Наверно, много общего у нас, У нас, которые выросли в городах Барокко. <…> Мы просто играли в футбол под аркадами портиков, Бегали мимо эркеров и мраморных лестниц. Позже нам были милее скамейки в тенистых парках, Чем изобилие гипсовых ангелов над головами. Но что-то осталось в нас: предрасположенье к извивам, Высокие спирали противоположностей, пламеподобные, Наряжание женщин в пышно драпированные платья, Дабы придать блеска танцу скелетов. (Перевод В. Британишского)[259]
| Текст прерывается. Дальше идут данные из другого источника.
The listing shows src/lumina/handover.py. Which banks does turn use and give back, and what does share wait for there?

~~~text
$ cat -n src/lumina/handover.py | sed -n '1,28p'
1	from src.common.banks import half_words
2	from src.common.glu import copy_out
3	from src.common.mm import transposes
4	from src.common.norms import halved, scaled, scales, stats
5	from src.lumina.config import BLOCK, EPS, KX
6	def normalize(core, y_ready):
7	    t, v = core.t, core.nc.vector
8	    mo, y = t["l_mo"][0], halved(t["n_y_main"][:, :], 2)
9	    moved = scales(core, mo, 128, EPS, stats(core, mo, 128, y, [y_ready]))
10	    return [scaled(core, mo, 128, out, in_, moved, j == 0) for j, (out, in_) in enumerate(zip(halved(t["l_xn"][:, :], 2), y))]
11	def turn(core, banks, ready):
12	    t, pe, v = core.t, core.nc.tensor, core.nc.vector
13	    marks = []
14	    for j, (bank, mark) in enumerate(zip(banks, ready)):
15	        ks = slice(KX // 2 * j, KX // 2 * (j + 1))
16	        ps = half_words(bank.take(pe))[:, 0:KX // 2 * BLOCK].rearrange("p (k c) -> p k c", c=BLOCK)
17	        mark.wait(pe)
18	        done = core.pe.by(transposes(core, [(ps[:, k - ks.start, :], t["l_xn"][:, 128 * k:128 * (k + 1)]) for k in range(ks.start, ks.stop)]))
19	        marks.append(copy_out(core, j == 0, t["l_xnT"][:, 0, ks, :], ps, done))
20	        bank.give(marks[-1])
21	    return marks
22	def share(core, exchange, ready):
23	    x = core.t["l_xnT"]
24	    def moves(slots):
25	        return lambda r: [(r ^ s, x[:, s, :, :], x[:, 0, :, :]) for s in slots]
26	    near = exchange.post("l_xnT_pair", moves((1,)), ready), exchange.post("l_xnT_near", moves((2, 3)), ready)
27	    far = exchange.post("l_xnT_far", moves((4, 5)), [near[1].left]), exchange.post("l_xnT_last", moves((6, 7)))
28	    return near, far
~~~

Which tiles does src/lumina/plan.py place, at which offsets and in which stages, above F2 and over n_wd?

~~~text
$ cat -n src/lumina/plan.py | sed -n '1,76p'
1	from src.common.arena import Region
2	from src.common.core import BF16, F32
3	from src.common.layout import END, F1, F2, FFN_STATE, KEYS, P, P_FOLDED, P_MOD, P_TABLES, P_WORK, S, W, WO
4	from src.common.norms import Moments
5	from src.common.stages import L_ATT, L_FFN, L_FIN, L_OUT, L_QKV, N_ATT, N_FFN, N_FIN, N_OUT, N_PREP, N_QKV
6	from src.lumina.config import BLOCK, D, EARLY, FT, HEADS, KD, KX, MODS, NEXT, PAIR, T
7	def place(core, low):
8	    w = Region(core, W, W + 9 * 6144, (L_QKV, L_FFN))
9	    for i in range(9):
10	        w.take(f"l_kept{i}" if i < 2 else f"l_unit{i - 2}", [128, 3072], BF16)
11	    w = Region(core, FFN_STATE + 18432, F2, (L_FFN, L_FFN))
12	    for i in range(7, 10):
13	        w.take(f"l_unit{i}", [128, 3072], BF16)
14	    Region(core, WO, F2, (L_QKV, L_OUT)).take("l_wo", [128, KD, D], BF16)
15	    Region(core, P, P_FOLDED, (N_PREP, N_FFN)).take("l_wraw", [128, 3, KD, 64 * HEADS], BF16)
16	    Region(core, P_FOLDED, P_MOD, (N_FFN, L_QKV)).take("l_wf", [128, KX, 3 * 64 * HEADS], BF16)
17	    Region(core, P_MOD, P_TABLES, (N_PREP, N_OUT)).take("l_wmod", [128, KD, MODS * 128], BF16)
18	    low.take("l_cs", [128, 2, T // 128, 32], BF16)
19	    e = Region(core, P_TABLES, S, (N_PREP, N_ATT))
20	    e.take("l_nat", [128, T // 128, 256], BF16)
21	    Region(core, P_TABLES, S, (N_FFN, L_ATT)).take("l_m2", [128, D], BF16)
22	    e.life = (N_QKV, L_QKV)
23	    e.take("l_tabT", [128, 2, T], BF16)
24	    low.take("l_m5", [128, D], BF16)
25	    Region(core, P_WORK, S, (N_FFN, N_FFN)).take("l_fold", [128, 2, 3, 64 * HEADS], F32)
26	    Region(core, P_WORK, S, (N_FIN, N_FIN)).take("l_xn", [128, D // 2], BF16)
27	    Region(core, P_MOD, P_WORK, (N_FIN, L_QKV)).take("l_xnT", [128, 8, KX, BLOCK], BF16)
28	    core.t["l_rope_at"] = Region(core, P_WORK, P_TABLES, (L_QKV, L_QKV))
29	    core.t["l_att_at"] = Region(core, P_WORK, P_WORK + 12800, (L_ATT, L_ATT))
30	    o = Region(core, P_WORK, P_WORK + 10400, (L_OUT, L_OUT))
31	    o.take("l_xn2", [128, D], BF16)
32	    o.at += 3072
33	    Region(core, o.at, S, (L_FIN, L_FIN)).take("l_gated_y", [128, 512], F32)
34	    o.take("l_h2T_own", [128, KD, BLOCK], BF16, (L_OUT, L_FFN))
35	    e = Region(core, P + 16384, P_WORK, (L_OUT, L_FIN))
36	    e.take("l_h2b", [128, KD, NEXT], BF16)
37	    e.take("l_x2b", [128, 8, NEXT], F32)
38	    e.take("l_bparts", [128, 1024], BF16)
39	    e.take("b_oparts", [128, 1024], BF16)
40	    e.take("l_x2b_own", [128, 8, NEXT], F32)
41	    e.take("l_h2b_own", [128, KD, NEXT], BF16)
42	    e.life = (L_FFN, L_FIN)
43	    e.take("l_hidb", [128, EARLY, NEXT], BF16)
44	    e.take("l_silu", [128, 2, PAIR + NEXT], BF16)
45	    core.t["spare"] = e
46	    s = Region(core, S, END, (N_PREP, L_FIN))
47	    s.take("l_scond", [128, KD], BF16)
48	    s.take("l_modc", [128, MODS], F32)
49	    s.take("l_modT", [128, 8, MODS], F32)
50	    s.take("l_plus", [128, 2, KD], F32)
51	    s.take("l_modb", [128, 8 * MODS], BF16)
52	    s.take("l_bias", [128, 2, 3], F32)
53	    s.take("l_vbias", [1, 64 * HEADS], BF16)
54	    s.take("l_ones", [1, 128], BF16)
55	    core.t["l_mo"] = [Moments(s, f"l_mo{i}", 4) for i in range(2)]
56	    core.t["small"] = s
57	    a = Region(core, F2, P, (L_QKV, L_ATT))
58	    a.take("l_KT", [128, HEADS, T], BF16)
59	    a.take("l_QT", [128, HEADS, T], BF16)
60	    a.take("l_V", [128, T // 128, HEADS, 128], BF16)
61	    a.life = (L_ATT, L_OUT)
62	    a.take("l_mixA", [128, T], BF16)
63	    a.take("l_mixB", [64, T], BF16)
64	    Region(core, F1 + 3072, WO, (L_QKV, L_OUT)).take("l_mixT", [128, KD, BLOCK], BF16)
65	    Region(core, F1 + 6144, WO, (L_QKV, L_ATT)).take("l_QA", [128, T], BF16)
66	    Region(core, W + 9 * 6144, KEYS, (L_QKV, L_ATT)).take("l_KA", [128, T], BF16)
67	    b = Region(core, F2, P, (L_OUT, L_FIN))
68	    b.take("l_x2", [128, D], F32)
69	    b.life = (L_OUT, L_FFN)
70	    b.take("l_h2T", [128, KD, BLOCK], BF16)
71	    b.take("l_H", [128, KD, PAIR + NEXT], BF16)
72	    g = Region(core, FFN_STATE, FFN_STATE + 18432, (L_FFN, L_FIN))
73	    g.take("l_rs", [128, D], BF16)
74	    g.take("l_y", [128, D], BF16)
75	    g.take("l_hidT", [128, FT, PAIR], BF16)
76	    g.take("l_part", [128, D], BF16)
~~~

Все построено на противоположностях: эстетические ценности, история, даже легенда и — футбол, персонажи ходили мимо этого великолепия. И тем не менее все названо: игра мотивами, игра деталями. Поэтика барокко проступает в описании скульптуры, живописи (первое знакомство с которыми происходило, вероятно, в виленских костелах).

В заключительном четверостишии лапидарность не вступает в противоречие с лиризмом, черты семантики барокко вписываются в стиль и короче: барочный стиль (и даже образ) жизни. Здесь барокко отчетливо выступает и как декорация, «реквизит» (для игры в футбол мальчишек), архитектурное пространство театрально — и в стихотворении, и в реальности города. О яркой театральности барокко виленских костелов писал в 1940 г. искусствовед М. Воробьевас: «Неисчерпаемое разнообразие деталей… сливается в гармоничную симфонию, и сама архитектура становится сообщницей этого веселого пиршества играющих форм, красок и света… если мы отнесемся непредвзято к его беззаботному полету, то неизбежно заразимся его искрящимся брио, его стихийным, безудержным движением, рожденным из бесконечных орнаментальных изгибов и игры причудливо изломанных линий, из контрапунктного сплетения карнизов и обрамлений, то встречающихся, то вновь расходящихся… Чтобы наглядно объяснить этот стиль, недостаточно сказать, что архитектура тут пронизана живописным началом: это дух музыки схватил ее, растворил и, размыв статику архитектурных форм, закружил их в бешеном танце»[260] (это лишь часть описания фасада костела Иоанна, расположенного в центральном университетском дворе; именно его архитектурные детали и лепку чаще других упоминает Милош в своих стихах).

Виленское барокко, которое и знатоки и дилетанты-любители единодушно выделяют как особую разновидность этого стиля, не могло так или иначе не наложить некий отпечаток или хотя бы тень (или уж тогда барочную по своей сути игру света и тени) на некоторые произведения Милоша — подобно тому, как по-своему произошло это в творчестве Словацкого[261]. Ведь и сам поэт придает барокко именно формирующее значение. И в поэтике Милоша ощущаются подчас в глубинной сути признаки этого стиля: в смешении, иронии, фантасмагорических картинах, в остроте и экспрессии образов, разностильное™, гротеске; в том особенном универсуме, который складывается в его стихах.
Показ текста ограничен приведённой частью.